Machine and volume host unreachable in sin region (all operations return 408)

Hi,

My Postgres machine and its attached volume are both on an unreachable host in the sin region and I’m unable to perform any operation on them.

Details:

  • App: onth-database

  • Machine ID: 3d8d3979f6dd08

  • Volume ID: vol_498zy2yn2e08jx9v

  • Region: sin, Zone: 158a

What I see:

  • fly status -a onth-database shows the machine as started but the volume is flagged with * (host unreachable)

  • fly machine restart/stop/kill all return 408 errors

  • Proxy logs show: fly-proxy-p2p/tls/tcp-backhaul: unexpected end of file

  • My production app (onth-api) is down as a result

I’m on a hobby plan so I can’t open a support ticket. Is there anything I can do, or does this require Fly staff to intervene on the physical host?

Thanks,
Hugo

Hi, this host is currently offline due to a hardware issue. Please do not run single-node Postgres for production apps as you will hit this exact case and your database will be unavailable. You can restore from a backup or wait for the host to be restored to service.

Definitely what Lillian said.

There are a few managed providers that will supply a small PG database free of charge; that might be worth a go. If it is reasonably close to your host, latency should not be much of an issue. I use Supabase, though bear in mind they pause any databases that are getting insufficient use.

Yes but i will have data lose if i restore the database from a previous snapshot. What is the situation exactly ? How long time it will take to restore the situation ?

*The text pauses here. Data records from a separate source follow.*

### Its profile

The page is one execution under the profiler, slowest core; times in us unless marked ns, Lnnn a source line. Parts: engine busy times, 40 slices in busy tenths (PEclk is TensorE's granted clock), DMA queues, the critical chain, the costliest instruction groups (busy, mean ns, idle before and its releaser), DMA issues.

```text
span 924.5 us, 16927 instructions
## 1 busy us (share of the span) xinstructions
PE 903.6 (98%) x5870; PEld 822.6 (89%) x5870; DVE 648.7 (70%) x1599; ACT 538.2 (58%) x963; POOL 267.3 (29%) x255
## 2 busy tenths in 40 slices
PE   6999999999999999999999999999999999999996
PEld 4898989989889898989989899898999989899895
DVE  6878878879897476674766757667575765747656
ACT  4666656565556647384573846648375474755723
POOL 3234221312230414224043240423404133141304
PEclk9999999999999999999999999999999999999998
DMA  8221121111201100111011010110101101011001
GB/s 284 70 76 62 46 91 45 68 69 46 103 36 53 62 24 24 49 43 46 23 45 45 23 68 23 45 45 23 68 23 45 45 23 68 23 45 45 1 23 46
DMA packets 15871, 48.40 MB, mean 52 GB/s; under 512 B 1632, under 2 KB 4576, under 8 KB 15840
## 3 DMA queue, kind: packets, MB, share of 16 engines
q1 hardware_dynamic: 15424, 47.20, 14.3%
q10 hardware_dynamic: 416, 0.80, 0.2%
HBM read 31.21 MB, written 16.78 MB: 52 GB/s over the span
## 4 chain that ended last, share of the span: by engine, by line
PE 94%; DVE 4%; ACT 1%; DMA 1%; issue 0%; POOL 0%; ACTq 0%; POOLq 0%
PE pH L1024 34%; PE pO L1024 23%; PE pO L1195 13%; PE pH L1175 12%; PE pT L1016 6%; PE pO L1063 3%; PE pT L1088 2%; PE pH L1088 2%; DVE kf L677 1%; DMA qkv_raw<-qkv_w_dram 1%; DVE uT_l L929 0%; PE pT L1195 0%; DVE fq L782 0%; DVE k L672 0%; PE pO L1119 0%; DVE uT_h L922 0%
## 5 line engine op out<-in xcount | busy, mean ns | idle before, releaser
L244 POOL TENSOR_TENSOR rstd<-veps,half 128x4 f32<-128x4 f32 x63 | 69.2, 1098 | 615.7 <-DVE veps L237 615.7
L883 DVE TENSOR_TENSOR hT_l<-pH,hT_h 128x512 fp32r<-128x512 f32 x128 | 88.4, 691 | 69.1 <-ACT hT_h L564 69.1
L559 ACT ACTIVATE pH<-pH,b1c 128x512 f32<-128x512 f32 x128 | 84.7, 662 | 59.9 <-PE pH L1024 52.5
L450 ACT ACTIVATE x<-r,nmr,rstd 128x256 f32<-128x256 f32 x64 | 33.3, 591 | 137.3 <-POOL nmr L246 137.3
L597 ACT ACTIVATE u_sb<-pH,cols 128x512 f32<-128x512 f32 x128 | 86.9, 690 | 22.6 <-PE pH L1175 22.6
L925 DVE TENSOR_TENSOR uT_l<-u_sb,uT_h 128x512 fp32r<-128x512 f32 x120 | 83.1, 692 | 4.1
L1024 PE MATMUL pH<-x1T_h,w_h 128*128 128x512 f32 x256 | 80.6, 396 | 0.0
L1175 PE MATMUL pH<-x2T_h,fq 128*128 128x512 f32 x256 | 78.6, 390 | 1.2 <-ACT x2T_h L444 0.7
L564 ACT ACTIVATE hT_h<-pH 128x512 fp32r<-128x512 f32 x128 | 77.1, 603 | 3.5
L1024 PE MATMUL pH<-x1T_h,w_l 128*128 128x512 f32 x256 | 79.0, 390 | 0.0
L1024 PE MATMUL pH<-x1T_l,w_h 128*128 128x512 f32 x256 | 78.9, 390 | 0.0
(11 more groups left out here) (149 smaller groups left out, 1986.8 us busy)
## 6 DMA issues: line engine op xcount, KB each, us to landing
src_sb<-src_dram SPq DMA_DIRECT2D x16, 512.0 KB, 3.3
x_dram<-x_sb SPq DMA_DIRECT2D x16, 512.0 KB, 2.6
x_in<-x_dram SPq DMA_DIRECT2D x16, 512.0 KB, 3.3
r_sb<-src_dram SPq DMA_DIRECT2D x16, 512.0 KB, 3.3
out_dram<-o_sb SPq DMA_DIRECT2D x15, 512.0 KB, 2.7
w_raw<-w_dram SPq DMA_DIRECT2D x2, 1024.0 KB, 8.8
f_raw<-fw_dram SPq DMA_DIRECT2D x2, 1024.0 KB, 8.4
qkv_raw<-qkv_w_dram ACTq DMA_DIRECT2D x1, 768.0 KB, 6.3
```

Were you using daily snapshots? If so, you only have no more than a day’s data loss. Did you have any other backups?

1 Like

there is a network issue on this host; it’s unknown how long it will take to restore, but our team is working on it.
please note that today’s issue doesn’t have data loss, but tomorrow’s might. from our volumes documentation:

  • Create redundancy in your primary region: If your app needs a volume to function, and the NVMe drive hosting your volume fails, then that instance of your app goes down. There’s no way around that. You can run multiple Machines with volumes in your app’s primary region to mitigate hardware failures.
  • Create and store backups: If you only have a single copy of your data on a single volume, and that drive fails, then the data is lost. Fly.io takes daily snapshots and can retain them from 1 to 60 days (5 days by default), but the snapshots shouldn’t be your primary backup method.
2 Likes

Okay thanks for the feedback!
I will wait the issue to be solved to create another instance of the DB in the same region.

The app seems working again thank lilian & halfer for the quick support :folded_hands:

This topic was automatically closed 7 days after the last reply. New replies are no longer allowed.